OK. You should have GPU enabled using the NGC TF container. Just to make sure, try the following (you should see list of GPUs printed)

import tensorflow as tf
tf.test.gpu_device_name()

The other consideration is you are using imagenet dataset. It’s large. How is stored? I suspect disk i/o activity is negating performance gains you might’ve experienced with GPUs.

Hi, here is the tracelog.

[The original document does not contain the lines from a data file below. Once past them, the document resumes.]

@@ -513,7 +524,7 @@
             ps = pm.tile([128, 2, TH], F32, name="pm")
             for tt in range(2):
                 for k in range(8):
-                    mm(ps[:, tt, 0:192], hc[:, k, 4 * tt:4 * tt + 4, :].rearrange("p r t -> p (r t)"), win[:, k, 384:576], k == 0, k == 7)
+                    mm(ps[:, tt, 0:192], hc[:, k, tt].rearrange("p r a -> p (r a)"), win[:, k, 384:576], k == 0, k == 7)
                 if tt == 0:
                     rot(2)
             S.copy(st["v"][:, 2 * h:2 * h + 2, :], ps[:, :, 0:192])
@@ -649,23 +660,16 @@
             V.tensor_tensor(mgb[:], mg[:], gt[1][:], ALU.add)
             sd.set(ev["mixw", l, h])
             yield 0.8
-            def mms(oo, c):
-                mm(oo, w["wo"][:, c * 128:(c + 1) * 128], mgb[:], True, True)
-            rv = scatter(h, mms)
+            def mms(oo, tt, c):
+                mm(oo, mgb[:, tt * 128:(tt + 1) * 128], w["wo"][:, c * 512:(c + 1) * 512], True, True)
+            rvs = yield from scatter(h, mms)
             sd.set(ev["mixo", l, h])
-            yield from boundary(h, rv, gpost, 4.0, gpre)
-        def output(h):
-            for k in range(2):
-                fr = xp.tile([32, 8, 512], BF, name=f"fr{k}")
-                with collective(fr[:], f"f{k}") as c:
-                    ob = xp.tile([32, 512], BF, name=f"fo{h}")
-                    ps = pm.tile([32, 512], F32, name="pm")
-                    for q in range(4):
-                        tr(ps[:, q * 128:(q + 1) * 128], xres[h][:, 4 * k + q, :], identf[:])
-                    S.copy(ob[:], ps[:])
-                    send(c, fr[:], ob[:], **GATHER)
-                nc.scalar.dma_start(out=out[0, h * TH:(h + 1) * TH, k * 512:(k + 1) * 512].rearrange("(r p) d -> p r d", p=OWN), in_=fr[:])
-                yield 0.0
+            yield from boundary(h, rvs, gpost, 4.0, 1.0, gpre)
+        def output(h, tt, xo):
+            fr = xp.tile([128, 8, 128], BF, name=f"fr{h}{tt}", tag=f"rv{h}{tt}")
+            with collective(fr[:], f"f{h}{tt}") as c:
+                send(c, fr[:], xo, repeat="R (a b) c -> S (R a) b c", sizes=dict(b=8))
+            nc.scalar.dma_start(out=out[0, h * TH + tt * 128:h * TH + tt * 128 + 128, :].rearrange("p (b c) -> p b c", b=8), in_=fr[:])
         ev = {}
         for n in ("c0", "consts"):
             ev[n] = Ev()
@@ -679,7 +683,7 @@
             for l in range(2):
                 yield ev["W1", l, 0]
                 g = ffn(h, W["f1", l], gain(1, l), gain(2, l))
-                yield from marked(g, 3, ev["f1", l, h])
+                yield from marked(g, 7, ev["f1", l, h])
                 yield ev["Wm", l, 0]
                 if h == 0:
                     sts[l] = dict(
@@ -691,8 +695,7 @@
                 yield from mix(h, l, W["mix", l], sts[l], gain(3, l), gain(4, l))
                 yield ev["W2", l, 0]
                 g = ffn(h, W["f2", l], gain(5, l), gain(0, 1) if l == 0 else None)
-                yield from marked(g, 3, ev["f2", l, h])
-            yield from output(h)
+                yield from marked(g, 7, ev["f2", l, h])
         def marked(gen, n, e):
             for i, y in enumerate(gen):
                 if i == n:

The Imagenet dataset is stored as TFRecord files

>>> import tensorflow as tf
>>> tf.test.gpu_device_name()
2019-01-08 19:29:06.215674: I tensorflow/core/common_runtime/gpu/gpu_device.cc:1405] Found device 0 with properties:
name: Tesla T4 major: 7 minor: 5 memoryClockRate(GHz): 1.59
pciBusID: 0000:21:00.0
totalMemory: 15.72GiB freeMemory: 15.59GiB
2019-01-08 19:29:06.345053: I tensorflow/core/common_runtime/gpu/gpu_device.cc:1405] Found device 1 with properties:
name: Tesla T4 major: 7 minor: 5 memoryClockRate(GHz): 1.59
pciBusID: 0000:41:00.0
totalMemory: 15.72GiB freeMemory: 15.59GiB
2019-01-08 19:29:06.484859: I tensorflow/core/common_runtime/gpu/gpu_device.cc:1405] Found device 2 with properties:
name: Tesla T4 major: 7 minor: 5 memoryClockRate(GHz): 1.59
pciBusID: 0000:81:00.0
totalMemory: 15.72GiB freeMemory: 15.59GiB
2019-01-08 19:29:06.632444: I tensorflow/core/common_runtime/gpu/gpu_device.cc:1405] Found device 3 with properties:
name: Tesla T4 major: 7 minor: 5 memoryClockRate(GHz): 1.59
pciBusID: 0000:c1:00.0
totalMemory: 15.72GiB freeMemory: 15.59GiB
2019-01-08 19:29:06.645180: I tensorflow/core/common_runtime/gpu/gpu_device.cc:1484] Adding visible gpu devices: 0, 1, 2, 3
2019-01-08 19:29:07.924597: I tensorflow/core/common_runtime/gpu/gpu_device.cc:965] Device interconnect StreamExecutor with strength 1 edge matrix:
2019-01-08 19:29:07.924676: I tensorflow/core/common_runtime/gpu/gpu_device.cc:971]      0 1 2 3
2019-01-08 19:29:07.924685: I tensorflow/core/common_runtime/gpu/gpu_device.cc:984] 0:   N Y Y Y
2019-01-08 19:29:07.924694: I tensorflow/core/common_runtime/gpu/gpu_device.cc:984] 1:   Y N Y Y
2019-01-08 19:29:07.924700: I tensorflow/core/common_runtime/gpu/gpu_device.cc:984] 2:   Y Y N Y
2019-01-08 19:29:07.924708: I tensorflow/core/common_runtime/gpu/gpu_device.cc:984] 3:   Y Y Y N
2019-01-08 19:29:07.926263: I tensorflow/core/common_runtime/gpu/gpu_device.cc:1097] Created TensorFlow device (/device:GPU:0 with 15093 MB memory) -> physical GPU (device: 0, name: Tesla T4, pci bus id: 0000:21:00.0, compute capability: 7.5)
2019-01-08 19:29:08.072384: I tensorflow/core/common_runtime/gpu/gpu_device.cc:1097] Created TensorFlow device (/device:GPU:1 with 15093 MB memory) -> physical GPU (device: 1, name: Tesla T4, pci bus id: 0000:41:00.0, compute capability: 7.5)
2019-01-08 19:29:08.223131: I tensorflow/core/common_runtime/gpu/gpu_device.cc:1097] Created TensorFlow device (/device:GPU:2 with 15093 MB memory) -> physical GPU (device: 2, name: Tesla T4, pci bus id: 0000:81:00.0, compute capability: 7.5)
2019-01-08 19:29:08.370002: I tensorflow/core/common_runtime/gpu/gpu_device.cc:1097] Created TensorFlow device (/device:GPU:3 with 15093 MB memory) -> physical GPU (device: 3, name: Tesla T4, pci bus id: 0000:c1:00.0, compute capability: 7.5)
'/device:GPU:0'

What average %gpu utilization did you get during the calibration process?. Some recommendations?